Filter this material down to the lines that contain the string "places", and return those lines.

- **WORKING DATA**
<<<<

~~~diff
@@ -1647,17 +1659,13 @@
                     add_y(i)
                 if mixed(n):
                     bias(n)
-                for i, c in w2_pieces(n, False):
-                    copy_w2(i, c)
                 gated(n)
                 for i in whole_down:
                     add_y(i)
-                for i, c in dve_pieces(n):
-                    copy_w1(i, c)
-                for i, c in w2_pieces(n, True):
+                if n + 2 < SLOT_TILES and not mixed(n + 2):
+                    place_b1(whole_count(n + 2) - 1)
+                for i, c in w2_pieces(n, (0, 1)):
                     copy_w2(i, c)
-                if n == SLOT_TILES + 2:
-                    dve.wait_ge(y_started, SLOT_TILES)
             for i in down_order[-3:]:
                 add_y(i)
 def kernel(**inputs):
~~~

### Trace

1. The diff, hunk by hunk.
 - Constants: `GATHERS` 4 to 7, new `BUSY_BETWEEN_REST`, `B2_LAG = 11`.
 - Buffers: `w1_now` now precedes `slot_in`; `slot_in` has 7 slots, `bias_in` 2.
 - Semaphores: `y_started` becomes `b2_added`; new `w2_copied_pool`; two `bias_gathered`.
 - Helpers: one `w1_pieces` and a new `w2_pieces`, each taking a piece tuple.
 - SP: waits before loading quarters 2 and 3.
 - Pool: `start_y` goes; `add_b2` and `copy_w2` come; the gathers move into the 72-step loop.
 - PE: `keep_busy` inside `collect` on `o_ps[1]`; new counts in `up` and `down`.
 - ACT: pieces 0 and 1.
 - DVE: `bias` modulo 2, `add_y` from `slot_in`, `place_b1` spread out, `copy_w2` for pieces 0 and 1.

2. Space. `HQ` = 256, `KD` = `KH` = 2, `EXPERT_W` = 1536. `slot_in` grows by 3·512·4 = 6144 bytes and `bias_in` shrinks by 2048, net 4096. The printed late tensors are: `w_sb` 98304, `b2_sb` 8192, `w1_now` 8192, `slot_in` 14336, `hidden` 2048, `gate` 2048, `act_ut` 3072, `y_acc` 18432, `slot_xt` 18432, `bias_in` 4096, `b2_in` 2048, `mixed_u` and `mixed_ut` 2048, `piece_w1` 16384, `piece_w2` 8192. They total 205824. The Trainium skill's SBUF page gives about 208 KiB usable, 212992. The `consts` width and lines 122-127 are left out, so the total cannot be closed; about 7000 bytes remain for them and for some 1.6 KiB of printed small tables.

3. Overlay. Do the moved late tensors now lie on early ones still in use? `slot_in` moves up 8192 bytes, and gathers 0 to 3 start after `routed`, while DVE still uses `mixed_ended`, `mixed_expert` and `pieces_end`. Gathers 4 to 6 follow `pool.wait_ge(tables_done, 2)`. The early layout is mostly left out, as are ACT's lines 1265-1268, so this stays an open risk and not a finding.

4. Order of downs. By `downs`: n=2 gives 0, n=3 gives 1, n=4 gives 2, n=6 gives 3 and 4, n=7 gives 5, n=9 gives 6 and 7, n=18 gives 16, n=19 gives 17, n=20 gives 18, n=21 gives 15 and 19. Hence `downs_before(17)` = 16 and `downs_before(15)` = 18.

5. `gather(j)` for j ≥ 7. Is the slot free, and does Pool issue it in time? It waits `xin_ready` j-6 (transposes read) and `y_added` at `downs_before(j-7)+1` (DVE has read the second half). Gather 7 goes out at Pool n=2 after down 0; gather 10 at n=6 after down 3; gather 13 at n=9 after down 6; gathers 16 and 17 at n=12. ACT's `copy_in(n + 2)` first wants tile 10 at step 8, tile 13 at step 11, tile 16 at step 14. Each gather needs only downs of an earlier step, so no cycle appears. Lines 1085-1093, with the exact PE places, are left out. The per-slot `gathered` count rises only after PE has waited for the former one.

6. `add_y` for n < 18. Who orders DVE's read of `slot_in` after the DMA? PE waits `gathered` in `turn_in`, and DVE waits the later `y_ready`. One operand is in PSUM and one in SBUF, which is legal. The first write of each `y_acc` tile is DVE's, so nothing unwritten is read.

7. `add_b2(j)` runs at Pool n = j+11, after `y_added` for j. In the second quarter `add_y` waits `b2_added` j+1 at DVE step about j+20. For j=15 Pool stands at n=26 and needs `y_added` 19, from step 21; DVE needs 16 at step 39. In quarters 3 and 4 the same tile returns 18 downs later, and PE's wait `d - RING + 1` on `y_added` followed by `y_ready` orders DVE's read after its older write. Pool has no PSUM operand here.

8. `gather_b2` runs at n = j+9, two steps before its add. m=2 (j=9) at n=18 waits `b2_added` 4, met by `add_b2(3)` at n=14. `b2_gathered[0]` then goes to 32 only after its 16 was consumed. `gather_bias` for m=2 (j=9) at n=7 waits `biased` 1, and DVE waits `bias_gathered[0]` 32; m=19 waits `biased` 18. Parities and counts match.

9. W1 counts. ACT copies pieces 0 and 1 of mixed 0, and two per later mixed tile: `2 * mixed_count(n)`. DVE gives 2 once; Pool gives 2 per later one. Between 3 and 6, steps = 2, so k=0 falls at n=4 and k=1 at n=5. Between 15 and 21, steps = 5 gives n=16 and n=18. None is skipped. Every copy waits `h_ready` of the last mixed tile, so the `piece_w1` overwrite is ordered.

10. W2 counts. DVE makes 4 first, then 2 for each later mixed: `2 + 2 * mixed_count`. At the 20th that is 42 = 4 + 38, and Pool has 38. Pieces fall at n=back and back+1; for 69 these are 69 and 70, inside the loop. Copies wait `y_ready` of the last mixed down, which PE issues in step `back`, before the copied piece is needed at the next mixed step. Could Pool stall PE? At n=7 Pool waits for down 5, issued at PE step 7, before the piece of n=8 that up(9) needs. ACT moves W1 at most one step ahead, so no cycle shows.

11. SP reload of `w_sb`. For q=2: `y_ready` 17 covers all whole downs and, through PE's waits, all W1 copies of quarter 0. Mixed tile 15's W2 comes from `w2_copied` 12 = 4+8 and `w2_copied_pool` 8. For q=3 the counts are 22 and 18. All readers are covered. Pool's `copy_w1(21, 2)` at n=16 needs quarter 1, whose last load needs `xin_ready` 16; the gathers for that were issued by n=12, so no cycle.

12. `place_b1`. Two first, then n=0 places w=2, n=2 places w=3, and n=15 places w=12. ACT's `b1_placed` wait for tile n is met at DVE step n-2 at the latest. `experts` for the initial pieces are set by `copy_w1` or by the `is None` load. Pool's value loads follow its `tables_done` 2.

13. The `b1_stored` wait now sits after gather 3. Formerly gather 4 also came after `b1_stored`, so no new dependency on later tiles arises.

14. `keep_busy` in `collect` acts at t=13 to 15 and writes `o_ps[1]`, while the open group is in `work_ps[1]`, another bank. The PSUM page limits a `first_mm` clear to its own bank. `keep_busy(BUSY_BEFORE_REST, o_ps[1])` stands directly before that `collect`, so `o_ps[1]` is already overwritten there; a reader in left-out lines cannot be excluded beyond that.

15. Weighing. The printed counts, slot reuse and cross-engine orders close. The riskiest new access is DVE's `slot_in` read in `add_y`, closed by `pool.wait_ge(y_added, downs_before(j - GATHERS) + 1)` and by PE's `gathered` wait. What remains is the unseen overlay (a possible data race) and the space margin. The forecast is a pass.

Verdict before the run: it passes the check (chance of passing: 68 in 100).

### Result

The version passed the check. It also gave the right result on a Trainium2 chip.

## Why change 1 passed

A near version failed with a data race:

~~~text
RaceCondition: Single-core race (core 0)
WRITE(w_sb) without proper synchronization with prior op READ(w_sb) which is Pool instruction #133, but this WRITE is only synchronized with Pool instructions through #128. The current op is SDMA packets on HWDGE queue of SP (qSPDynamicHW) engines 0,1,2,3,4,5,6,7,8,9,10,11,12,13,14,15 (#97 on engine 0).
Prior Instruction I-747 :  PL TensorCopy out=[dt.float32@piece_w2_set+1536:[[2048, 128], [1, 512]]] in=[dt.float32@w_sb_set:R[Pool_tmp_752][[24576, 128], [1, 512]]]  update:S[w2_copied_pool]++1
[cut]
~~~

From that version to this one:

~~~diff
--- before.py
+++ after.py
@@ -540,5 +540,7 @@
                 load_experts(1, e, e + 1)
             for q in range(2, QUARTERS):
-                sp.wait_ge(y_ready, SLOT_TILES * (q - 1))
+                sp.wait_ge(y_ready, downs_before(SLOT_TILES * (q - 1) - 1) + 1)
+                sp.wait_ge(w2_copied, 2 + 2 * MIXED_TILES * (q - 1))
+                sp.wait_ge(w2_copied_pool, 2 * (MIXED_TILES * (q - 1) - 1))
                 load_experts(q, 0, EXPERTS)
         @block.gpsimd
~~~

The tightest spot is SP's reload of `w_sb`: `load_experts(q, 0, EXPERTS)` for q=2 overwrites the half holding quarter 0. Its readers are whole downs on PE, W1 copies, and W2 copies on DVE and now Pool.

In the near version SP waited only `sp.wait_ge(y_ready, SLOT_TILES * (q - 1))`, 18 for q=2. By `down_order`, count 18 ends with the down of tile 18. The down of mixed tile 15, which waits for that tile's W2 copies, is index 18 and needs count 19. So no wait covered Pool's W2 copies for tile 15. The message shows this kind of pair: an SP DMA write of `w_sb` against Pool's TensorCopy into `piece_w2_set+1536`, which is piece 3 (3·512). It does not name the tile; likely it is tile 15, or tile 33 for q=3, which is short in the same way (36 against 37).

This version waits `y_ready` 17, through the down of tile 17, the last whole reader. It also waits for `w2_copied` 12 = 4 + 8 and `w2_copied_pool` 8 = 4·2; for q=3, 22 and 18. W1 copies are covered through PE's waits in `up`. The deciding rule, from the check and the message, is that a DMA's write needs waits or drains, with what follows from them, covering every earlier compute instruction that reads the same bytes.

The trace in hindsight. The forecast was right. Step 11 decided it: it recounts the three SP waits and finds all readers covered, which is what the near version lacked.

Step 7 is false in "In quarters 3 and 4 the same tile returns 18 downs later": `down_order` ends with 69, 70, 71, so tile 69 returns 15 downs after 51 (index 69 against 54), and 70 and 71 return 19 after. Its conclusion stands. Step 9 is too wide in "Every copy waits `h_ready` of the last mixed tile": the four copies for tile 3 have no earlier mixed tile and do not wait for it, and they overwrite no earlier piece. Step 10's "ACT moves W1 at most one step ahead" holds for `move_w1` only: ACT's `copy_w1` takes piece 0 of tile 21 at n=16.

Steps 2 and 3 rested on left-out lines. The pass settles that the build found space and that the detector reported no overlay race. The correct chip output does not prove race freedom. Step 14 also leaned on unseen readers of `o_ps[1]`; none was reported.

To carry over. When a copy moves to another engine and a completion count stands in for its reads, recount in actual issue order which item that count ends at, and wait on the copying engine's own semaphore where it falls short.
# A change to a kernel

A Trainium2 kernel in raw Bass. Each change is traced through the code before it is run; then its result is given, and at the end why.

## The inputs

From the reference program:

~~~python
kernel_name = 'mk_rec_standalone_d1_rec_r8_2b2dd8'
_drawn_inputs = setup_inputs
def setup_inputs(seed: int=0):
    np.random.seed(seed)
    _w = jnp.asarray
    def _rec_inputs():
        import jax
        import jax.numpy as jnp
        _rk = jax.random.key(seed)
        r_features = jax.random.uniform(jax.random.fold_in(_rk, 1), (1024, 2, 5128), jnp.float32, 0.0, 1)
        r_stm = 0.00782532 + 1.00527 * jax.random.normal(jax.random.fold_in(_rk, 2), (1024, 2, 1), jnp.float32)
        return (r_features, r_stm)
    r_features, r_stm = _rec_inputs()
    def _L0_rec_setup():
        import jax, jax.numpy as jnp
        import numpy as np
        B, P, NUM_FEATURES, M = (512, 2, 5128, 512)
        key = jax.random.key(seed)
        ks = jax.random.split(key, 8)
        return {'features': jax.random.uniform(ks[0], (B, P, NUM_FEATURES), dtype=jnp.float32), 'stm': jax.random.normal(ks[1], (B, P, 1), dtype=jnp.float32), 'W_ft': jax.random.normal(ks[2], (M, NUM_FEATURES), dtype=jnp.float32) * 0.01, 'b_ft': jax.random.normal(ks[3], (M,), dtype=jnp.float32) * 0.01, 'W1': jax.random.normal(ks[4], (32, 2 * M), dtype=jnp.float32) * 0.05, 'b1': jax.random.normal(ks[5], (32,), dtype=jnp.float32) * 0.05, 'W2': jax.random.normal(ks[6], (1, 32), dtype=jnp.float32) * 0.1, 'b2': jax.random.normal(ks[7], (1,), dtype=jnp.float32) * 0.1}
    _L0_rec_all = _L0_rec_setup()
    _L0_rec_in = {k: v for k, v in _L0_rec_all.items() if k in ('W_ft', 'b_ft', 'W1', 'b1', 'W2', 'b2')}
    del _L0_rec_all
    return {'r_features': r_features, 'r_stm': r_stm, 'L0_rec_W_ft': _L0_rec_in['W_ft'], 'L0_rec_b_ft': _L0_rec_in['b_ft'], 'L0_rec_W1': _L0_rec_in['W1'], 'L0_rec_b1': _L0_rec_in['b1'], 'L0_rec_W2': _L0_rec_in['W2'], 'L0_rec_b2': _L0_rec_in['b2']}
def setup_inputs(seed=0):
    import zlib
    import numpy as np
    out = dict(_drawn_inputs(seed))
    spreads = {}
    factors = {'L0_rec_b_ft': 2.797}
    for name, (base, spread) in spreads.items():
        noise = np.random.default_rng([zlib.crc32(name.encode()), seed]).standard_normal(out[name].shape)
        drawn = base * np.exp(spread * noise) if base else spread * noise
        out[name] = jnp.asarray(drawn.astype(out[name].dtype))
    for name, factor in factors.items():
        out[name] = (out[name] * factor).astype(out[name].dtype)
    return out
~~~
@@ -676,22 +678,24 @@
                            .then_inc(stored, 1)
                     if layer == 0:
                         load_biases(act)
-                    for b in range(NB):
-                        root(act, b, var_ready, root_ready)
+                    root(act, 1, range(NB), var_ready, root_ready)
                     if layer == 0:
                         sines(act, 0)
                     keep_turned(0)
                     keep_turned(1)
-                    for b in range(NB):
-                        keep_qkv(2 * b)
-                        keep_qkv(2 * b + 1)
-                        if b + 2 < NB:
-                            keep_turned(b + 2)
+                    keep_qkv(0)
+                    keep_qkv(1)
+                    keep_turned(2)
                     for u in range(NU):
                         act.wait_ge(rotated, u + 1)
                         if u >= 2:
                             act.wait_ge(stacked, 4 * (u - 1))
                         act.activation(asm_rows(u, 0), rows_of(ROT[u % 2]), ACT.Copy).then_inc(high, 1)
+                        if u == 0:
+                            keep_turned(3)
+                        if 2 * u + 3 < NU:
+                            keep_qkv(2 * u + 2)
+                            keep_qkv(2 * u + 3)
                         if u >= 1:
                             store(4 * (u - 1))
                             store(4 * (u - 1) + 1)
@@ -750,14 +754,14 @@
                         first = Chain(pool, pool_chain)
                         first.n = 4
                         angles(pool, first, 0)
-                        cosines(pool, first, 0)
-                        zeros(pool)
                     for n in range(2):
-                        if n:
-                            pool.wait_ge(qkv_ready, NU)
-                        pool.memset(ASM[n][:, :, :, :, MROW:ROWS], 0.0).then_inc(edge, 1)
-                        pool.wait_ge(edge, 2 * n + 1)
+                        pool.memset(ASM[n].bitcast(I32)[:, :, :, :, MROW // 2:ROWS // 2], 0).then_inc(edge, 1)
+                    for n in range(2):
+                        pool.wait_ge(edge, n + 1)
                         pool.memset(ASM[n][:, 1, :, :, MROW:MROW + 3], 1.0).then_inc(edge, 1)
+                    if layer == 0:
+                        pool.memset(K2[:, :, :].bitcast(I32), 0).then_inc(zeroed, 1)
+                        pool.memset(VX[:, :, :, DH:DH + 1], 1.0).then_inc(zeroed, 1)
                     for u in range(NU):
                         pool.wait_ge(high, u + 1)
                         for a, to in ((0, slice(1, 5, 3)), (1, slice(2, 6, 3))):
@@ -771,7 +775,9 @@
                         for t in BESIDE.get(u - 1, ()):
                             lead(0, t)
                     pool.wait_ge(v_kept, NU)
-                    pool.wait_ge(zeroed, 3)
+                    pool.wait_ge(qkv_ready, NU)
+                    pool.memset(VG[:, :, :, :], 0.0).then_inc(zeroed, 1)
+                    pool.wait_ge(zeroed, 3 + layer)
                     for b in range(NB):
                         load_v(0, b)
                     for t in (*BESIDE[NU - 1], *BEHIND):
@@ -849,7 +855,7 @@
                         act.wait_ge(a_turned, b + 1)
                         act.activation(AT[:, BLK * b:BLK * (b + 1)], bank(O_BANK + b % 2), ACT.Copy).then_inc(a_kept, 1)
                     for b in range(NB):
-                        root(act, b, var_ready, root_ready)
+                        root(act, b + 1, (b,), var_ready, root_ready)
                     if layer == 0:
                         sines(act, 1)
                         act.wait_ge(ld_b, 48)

>>>>

- **REPLY**
5. `gather(j)` for j ≥ 7. Is the slot free, and does Pool issue it in time? It waits `xin_ready` j-6 (transposes read) and `y_added` at `downs_before(j-7)+1` (DVE has read the second half). Gather 7 goes out at Pool n=2 after down 0; gather 10 at n=6 after down 3; gather 13 at n=9 after down 6; gathers 16 and 17 at n=12. ACT's `copy_in(n + 2)` first wants tile 10 at step 8, tile 13 at step 11, tile 16 at step 14. Each gather needs only downs of an earlier step, so no cycle appears. Lines 1085-1093, with the exact PE places, are left out. The per-slot `gathered` count rises only after PE has waited for the former one.
12. `place_b1`. Two first, then n=0 places w=2, n=2 places w=3, and n=15 places w=12. ACT's `b1_placed` wait for tile n is met at DVE step n-2 at the latest. `experts` for the initial pieces are set by `copy_w1` or by the `is None` load. Pool's value loads follow its `tables_done` 2.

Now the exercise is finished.